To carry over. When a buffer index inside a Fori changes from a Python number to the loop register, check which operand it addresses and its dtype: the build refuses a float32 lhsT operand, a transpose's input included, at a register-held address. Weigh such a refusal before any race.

...

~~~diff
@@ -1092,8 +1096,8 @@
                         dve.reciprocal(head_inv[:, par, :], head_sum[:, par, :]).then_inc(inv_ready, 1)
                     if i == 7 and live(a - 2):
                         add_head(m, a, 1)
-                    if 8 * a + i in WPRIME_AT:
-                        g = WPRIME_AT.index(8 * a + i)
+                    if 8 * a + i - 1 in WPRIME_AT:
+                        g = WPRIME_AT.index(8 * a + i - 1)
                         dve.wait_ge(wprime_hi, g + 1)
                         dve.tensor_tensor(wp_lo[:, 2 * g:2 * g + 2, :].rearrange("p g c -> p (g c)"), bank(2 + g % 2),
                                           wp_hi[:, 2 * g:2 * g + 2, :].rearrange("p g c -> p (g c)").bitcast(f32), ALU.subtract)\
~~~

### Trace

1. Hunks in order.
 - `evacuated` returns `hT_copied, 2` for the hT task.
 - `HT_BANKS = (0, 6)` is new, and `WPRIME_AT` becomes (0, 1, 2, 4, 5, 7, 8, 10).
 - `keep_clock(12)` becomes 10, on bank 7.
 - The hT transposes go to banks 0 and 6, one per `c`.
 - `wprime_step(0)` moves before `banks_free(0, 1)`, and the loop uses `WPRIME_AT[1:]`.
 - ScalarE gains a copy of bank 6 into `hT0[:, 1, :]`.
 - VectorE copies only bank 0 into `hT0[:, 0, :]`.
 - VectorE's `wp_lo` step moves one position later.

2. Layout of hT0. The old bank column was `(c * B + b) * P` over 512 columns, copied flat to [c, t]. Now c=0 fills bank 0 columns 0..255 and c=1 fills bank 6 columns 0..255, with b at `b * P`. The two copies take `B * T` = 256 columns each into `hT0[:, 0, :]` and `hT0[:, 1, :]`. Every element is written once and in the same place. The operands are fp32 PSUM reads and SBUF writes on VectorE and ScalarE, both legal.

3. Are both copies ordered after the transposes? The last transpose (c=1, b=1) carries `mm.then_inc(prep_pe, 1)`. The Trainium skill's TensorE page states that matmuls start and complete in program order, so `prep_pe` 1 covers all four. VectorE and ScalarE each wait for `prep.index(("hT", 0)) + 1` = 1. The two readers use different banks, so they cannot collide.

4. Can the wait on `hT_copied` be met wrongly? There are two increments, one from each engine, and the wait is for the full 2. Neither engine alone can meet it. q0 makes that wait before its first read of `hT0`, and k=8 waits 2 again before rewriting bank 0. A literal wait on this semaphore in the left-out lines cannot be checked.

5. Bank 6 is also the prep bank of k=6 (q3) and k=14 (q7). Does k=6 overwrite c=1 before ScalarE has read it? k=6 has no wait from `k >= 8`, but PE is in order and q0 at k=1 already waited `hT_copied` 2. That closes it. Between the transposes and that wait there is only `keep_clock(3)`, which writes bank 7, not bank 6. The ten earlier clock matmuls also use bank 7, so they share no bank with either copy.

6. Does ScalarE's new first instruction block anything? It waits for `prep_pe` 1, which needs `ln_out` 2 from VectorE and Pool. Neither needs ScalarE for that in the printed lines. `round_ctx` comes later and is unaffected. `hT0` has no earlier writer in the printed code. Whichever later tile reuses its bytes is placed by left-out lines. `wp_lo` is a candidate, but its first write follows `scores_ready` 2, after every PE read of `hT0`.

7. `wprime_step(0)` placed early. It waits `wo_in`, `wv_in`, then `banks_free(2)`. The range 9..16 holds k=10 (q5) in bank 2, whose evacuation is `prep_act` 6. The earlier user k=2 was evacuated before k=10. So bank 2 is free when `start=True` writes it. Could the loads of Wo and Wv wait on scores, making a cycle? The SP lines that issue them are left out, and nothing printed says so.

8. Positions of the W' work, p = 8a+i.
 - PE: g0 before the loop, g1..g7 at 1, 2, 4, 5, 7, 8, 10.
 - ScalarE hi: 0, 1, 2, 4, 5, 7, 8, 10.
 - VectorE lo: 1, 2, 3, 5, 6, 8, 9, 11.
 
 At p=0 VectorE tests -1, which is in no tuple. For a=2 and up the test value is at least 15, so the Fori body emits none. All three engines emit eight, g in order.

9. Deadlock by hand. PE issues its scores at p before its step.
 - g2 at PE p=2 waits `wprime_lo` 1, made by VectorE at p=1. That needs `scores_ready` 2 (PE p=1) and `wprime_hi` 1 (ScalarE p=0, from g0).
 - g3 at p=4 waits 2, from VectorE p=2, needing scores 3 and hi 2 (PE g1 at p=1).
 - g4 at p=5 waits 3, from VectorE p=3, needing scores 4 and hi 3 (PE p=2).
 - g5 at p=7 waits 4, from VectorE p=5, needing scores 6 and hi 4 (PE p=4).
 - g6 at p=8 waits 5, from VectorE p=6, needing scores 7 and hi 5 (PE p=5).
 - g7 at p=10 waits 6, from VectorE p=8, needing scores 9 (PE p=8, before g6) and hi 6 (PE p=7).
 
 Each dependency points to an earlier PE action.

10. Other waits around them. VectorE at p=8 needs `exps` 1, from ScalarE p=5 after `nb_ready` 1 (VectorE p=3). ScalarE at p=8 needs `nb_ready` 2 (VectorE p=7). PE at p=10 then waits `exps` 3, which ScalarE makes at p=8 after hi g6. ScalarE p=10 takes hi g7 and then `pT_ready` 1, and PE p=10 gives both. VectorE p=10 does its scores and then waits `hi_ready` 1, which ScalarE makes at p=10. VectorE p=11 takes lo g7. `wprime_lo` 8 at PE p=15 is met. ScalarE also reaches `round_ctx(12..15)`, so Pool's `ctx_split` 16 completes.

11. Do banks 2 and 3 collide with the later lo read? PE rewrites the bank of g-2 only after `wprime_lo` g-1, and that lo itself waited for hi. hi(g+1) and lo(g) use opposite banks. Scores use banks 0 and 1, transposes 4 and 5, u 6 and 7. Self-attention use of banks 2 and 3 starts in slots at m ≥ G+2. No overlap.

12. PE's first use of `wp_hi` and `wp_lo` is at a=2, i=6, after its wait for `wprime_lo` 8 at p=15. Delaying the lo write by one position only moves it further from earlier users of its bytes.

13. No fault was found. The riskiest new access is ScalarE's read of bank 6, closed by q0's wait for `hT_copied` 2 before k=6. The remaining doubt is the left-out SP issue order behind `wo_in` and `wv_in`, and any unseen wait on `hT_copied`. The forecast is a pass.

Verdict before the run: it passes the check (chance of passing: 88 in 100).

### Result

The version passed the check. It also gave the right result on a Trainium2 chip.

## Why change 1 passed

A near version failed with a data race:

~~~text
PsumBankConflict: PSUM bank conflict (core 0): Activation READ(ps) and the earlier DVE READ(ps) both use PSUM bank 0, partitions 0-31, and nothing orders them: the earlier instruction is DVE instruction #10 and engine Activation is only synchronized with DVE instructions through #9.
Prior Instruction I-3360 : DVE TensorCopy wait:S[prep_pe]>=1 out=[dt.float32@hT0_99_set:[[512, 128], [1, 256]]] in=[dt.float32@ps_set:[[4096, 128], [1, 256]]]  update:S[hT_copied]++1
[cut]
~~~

* [Problem details]: Work through the entries, filtering for the string "copies", and copy each line that holds it.

* [Your solution]:
 - VectorE copies only bank 0 into `hT0[:, 0, :]`.
2. Layout of hT0. The old bank column was `(c * B + b) * P` over 512 columns, copied flat to [c, t]. Now c=0 fills bank 0 columns 0..255 and c=1 fills bank 6 columns 0..255, with b at `b * P`. The two copies take `B * T` = 256 columns each into `hT0[:, 0, :]` and `hT0[:, 1, :]`. Every element is written once and in the same place. The operands are fp32 PSUM reads and SBUF writes on VectorE and ScalarE, both legal.
3. Are both copies ordered after the transposes? The last transpose (c=1, b=1) carries `mm.then_inc(prep_pe, 1)`. The Trainium skill's TensorE page states that matmuls start and complete in program order, so `prep_pe` 1 covers all four. VectorE and ScalarE each wait for `prep.index(("hT", 0)) + 1` = 1. The two readers use different banks, so they cannot collide.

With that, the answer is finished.